TASK DETAILS - The complete listing below should be transcribed precisely.

SOURCE RECORDS -
____

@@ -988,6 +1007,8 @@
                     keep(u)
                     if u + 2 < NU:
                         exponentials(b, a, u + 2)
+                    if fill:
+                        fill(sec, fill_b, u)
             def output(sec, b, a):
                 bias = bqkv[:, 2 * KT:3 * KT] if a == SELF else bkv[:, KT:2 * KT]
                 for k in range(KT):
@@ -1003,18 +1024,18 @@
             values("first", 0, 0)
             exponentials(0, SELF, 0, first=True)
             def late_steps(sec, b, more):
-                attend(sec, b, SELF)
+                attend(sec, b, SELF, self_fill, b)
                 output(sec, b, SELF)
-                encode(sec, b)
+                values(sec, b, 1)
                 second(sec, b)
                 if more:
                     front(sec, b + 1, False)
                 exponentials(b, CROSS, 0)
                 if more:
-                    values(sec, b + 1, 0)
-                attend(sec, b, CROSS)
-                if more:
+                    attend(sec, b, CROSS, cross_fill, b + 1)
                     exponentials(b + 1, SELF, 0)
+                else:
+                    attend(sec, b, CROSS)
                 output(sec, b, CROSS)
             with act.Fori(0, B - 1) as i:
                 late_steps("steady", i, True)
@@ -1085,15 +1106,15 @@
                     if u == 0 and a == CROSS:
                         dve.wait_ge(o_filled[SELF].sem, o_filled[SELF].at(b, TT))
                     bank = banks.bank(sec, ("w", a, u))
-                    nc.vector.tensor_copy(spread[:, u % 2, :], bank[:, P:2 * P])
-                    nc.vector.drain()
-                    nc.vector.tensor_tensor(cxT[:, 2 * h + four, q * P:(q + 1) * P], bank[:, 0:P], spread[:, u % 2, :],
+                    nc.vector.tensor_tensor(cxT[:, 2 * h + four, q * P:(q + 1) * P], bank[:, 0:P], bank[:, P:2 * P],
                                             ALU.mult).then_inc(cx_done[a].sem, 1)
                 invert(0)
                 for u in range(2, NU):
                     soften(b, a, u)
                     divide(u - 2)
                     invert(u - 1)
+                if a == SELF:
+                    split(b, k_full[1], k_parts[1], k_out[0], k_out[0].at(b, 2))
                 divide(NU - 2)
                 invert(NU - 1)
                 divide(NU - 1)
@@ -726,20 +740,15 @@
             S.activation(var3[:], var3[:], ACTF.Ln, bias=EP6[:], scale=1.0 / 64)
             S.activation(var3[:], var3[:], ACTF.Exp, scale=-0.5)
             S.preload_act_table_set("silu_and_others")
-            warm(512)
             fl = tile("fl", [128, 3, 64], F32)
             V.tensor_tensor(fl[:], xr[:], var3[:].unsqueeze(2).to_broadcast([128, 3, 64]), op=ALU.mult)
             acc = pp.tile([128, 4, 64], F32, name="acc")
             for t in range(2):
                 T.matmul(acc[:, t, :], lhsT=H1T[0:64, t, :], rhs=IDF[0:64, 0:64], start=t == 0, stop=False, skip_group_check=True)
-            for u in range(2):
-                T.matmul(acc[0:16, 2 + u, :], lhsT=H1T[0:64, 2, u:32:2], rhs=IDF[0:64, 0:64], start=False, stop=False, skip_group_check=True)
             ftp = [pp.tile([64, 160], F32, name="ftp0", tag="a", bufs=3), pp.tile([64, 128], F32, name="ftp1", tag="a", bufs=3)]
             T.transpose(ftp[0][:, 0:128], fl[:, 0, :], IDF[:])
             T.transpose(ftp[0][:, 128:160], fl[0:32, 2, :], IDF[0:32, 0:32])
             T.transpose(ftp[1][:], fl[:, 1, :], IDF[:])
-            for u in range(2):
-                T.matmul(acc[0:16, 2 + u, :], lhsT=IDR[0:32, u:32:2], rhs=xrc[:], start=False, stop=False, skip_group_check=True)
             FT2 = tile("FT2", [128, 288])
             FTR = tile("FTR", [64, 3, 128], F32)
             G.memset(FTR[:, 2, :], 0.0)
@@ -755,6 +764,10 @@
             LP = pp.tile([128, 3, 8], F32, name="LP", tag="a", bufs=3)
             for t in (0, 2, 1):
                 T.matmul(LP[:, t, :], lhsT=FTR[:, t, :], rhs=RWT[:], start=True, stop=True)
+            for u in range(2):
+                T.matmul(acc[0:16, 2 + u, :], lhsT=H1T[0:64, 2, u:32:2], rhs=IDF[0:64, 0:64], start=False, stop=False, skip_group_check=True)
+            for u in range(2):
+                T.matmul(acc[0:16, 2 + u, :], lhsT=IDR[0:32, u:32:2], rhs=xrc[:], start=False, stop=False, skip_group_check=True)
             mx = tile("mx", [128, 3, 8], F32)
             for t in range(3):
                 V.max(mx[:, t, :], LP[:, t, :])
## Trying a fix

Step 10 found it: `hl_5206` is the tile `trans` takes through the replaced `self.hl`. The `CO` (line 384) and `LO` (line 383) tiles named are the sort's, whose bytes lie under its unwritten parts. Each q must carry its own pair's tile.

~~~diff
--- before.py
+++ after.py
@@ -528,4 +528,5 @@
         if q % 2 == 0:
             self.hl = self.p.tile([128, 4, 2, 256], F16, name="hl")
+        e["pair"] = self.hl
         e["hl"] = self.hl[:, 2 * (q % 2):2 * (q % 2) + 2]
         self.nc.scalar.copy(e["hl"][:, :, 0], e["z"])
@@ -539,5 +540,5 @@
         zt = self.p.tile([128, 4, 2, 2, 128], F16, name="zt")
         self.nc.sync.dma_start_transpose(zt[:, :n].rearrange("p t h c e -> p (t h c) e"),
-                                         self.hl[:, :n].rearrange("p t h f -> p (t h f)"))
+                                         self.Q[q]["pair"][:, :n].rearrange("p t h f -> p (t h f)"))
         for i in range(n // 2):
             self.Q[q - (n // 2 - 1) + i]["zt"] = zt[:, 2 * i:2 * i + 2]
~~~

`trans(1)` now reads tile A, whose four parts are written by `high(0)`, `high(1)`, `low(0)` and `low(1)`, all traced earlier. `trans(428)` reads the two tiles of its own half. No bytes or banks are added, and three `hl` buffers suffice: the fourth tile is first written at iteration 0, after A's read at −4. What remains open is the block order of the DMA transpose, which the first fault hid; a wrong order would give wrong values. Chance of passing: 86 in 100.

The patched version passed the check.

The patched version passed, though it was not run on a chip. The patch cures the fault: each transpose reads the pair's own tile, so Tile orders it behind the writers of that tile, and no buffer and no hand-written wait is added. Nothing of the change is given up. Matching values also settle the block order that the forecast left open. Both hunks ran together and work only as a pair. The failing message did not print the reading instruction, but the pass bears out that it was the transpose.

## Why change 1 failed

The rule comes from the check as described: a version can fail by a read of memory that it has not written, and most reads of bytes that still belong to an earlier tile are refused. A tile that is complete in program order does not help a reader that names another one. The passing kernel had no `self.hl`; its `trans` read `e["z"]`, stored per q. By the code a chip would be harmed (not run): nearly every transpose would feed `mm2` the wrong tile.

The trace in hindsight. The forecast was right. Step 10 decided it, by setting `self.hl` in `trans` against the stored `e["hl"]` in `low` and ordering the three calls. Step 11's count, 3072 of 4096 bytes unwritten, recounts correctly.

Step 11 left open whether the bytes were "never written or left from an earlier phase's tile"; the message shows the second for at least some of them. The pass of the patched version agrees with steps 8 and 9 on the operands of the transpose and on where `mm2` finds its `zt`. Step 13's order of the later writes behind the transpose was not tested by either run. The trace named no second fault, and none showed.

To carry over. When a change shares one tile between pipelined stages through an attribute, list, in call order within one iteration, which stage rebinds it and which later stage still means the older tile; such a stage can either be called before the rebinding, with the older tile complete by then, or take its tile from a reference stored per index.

____

EXERCISE RESULT -
@@ -988,6 +1007,8 @@
                     keep(u)
                     if u + 2 < NU:
                         exponentials(b, a, u + 2)
+                    if fill:
+                        fill(sec, fill_b, u)
             def output(sec, b, a):
                 bias = bqkv[:, 2 * KT:3 * KT] if a == SELF else bkv[:, KT:2 * KT]
                 for k in range(KT):
@@ -1003,18 +1024,18 @@
             values("first", 0, 0)
             exponentials(0, SELF, 0, first=True)
             def late_steps(sec, b, more):
-                attend(sec, b, SELF)
+                attend(sec, b, SELF, self_fill, b)
                 output(sec, b, SELF)
-                encode(sec, b)
+                values(sec, b, 1)
                 second(sec, b)
                 if more:
                     front(sec, b + 1, False)
                 exponentials(b, CROSS, 0)
                 if more:
-                    values(sec, b + 1, 0)
-                attend(sec, b, CROSS)
-                if more:
+                    attend(sec, b, CROSS, cross_fill, b + 1)
                     exponentials(b + 1, SELF, 0)
+                else:
+                    attend(sec, b, CROSS)
                 output(sec, b, CROSS)
             with act.Fori(0, B - 1) as i:
                 late_steps("steady", i, True)
@@ -1085,15 +1106,15 @@
                     if u == 0 and a == CROSS:
                         dve.wait_ge(o_filled[SELF].sem, o_filled[SELF].at(b, TT))
                     bank = banks.bank(sec, ("w", a, u))
-                    nc.vector.tensor_copy(spread[:, u % 2, :], bank[:, P:2 * P])
-                    nc.vector.drain()
-                    nc.vector.tensor_tensor(cxT[:, 2 * h + four, q * P:(q + 1) * P], bank[:, 0:P], spread[:, u % 2, :],
+                    nc.vector.tensor_tensor(cxT[:, 2 * h + four, q * P:(q + 1) * P], bank[:, 0:P], bank[:, P:2 * P],
                                             ALU.mult).then_inc(cx_done[a].sem, 1)
                 invert(0)
                 for u in range(2, NU):
                     soften(b, a, u)
                     divide(u - 2)
                     invert(u - 1)
+                if a == SELF:
+                    split(b, k_full[1], k_parts[1], k_out[0], k_out[0].at(b, 2))
                 divide(NU - 2)
                 invert(NU - 1)
                 divide(NU - 1)
@@ -726,20 +740,15 @@
             S.activation(var3[:], var3[:], ACTF.Ln, bias=EP6[:], scale=1.0 / 64)
             S.activation(var3[:], var3[:], ACTF.Exp, scale=-0.5)
             S.preload_act_table_set("silu_and_others")
-            warm(512)
             fl = tile("fl", [128, 3, 64], F32)
             V.tensor_tensor(fl[:], xr[:], var3[:].unsqueeze(2).to_broadcast([128, 3, 64]), op=ALU.mult)
             acc = pp.tile([128, 4, 64], F32, name="acc")
             for t in range(2):
                 T.matmul(acc[:, t, :], lhsT=H1T[0:64, t, :], rhs=IDF[0:64, 0:64], start=t == 0, stop=False, skip_group_check=True)
-            for u in range(2):
-                T.matmul(acc[0:16, 2 + u, :], lhsT=H1T[0:64, 2, u:32:2], rhs=IDF[0:64, 0:64], start=False, stop=False, skip_group_check=True)
             ftp = [pp.tile([64, 160], F32, name="ftp0", tag="a", bufs=3), pp.tile([64, 128], F32, name="ftp1", tag="a", bufs=3)]
             T.transpose(ftp[0][:, 0:128], fl[:, 0, :], IDF[:])
             T.transpose(ftp[0][:, 128:160], fl[0:32, 2, :], IDF[0:32, 0:32])
             T.transpose(ftp[1][:], fl[:, 1, :], IDF[:])
-            for u in range(2):
-                T.matmul(acc[0:16, 2 + u, :], lhsT=IDR[0:32, u:32:2], rhs=xrc[:], start=False, stop=False, skip_group_check=True)
             FT2 = tile("FT2", [128, 288])
             FTR = tile("FTR", [64, 3, 128], F32)
             G.memset(FTR[:, 2, :], 0.0)
@@ -755,6 +764,10 @@
             LP = pp.tile([128, 3, 8], F32, name="LP", tag="a", bufs=3)
             for t in (0, 2, 1):
                 T.matmul(LP[:, t, :], lhsT=FTR[:, t, :], rhs=RWT[:], start=True, stop=True)
+            for u in range(2):
+                T.matmul(acc[0:16, 2 + u, :], lhsT=H1T[0:64, 2, u:32:2], rhs=IDF[0:64, 0:64], start=False, stop=False, skip_group_check=True)
+            for u in range(2):
+                T.matmul(acc[0:16, 2 + u, :], lhsT=IDR[0:32, u:32:2], rhs=xrc[:], start=False, stop=False, skip_group_check=True)
             mx = tile("mx", [128, 3, 8], F32)
             for t in range(3):
                 V.max(mx[:, t, :], LP[:, t, :])
## Trying a fix

Step 10 found it: `hl_5206` is the tile `trans` takes through the replaced `self.hl`. The `CO` (line 384) and `LO` (line 383) tiles named are the sort's, whose bytes lie under its unwritten parts. Each q must carry its own pair's tile.

~~~diff
--- before.py
+++ after.py
@@ -528,4 +528,5 @@
         if q % 2 == 0:
             self.hl = self.p.tile([128, 4, 2, 256], F16, name="hl")
+        e["pair"] = self.hl
         e["hl"] = self.hl[:, 2 * (q % 2):2 * (q % 2) + 2]
         self.nc.scalar.copy(e["hl"][:, :, 0], e["z"])
@@ -539,5 +540,5 @@
         zt = self.p.tile([128, 4, 2, 2, 128], F16, name="zt")
         self.nc.sync.dma_start_transpose(zt[:, :n].rearrange("p t h c e -> p (t h c) e"),
-                                         self.hl[:, :n].rearrange("p t h f -> p (t h f)"))
+                                         self.Q[q]["pair"][:, :n].rearrange("p t h f -> p (t h f)"))
         for i in range(n // 2):
             self.Q[q - (n // 2 - 1) + i]["zt"] = zt[:, 2 * i:2 * i + 2]
~~~

`trans(1)` now reads tile A, whose four parts are written by `high(0)`, `high(1)`, `low(0)` and `low(1)`, all traced earlier. `trans(428)` reads the two tiles of its own half. No bytes or banks are added, and three `hl` buffers suffice: the fourth tile is first written at iteration 0, after A's read at −4. What remains open is the block order of the DMA transpose, which the first fault hid; a wrong order would give wrong values. Chance of passing: 86 in 100.

The patched version passed the check.

The patched version passed, though it was not run on a chip. The patch cures the fault: each transpose reads the pair's own tile, so Tile orders it behind the writers of that tile, and no buffer and no hand-written wait is added. Nothing of the change is given up. Matching values also settle the block order that the forecast left open. Both hunks ran together and work only as a pair. The failing message did not print the reading instruction, but the pass bears out that it was the transpose.

## Why change 1 failed

The rule comes from the check as described: a version can fail by a read of memory that it has not written, and most reads of bytes that still belong to an earlier tile are refused. A tile that is complete in program order does not help a reader that names another one. The passing kernel had no `self.hl`; its `trans` read `e["z"]`, stored per q. By the code a chip would be harmed (not run): nearly every transpose would feed `mm2` the wrong tile.

The trace in hindsight. The forecast was right. Step 10 decided it, by setting `self.hl` in `trans` against the stored `e["hl"]` in `low` and ordering the three calls. Step 11's count, 3072 of 4096 bytes unwritten, recounts correctly.

Step 11 left open whether the bytes were "never written or left from an earlier phase's tile"; the message shows the second for at least some of them. The pass of the patched version agrees with steps 8 and 9 on the operands of the transpose and on where `mm2` finds its `zt`. Step 13's order of the later writes behind the transpose was not tested by either run. The trace named no second fault, and none showed.

To carry over. When a change shares one tile between pipelined stages through an attribute, list, in call order within one iteration, which stage rebinds it and which later stage still means the older tile; such a stage can either be called before the rebinding, with the older tile complete by then, or take its tile from a reference stored per index.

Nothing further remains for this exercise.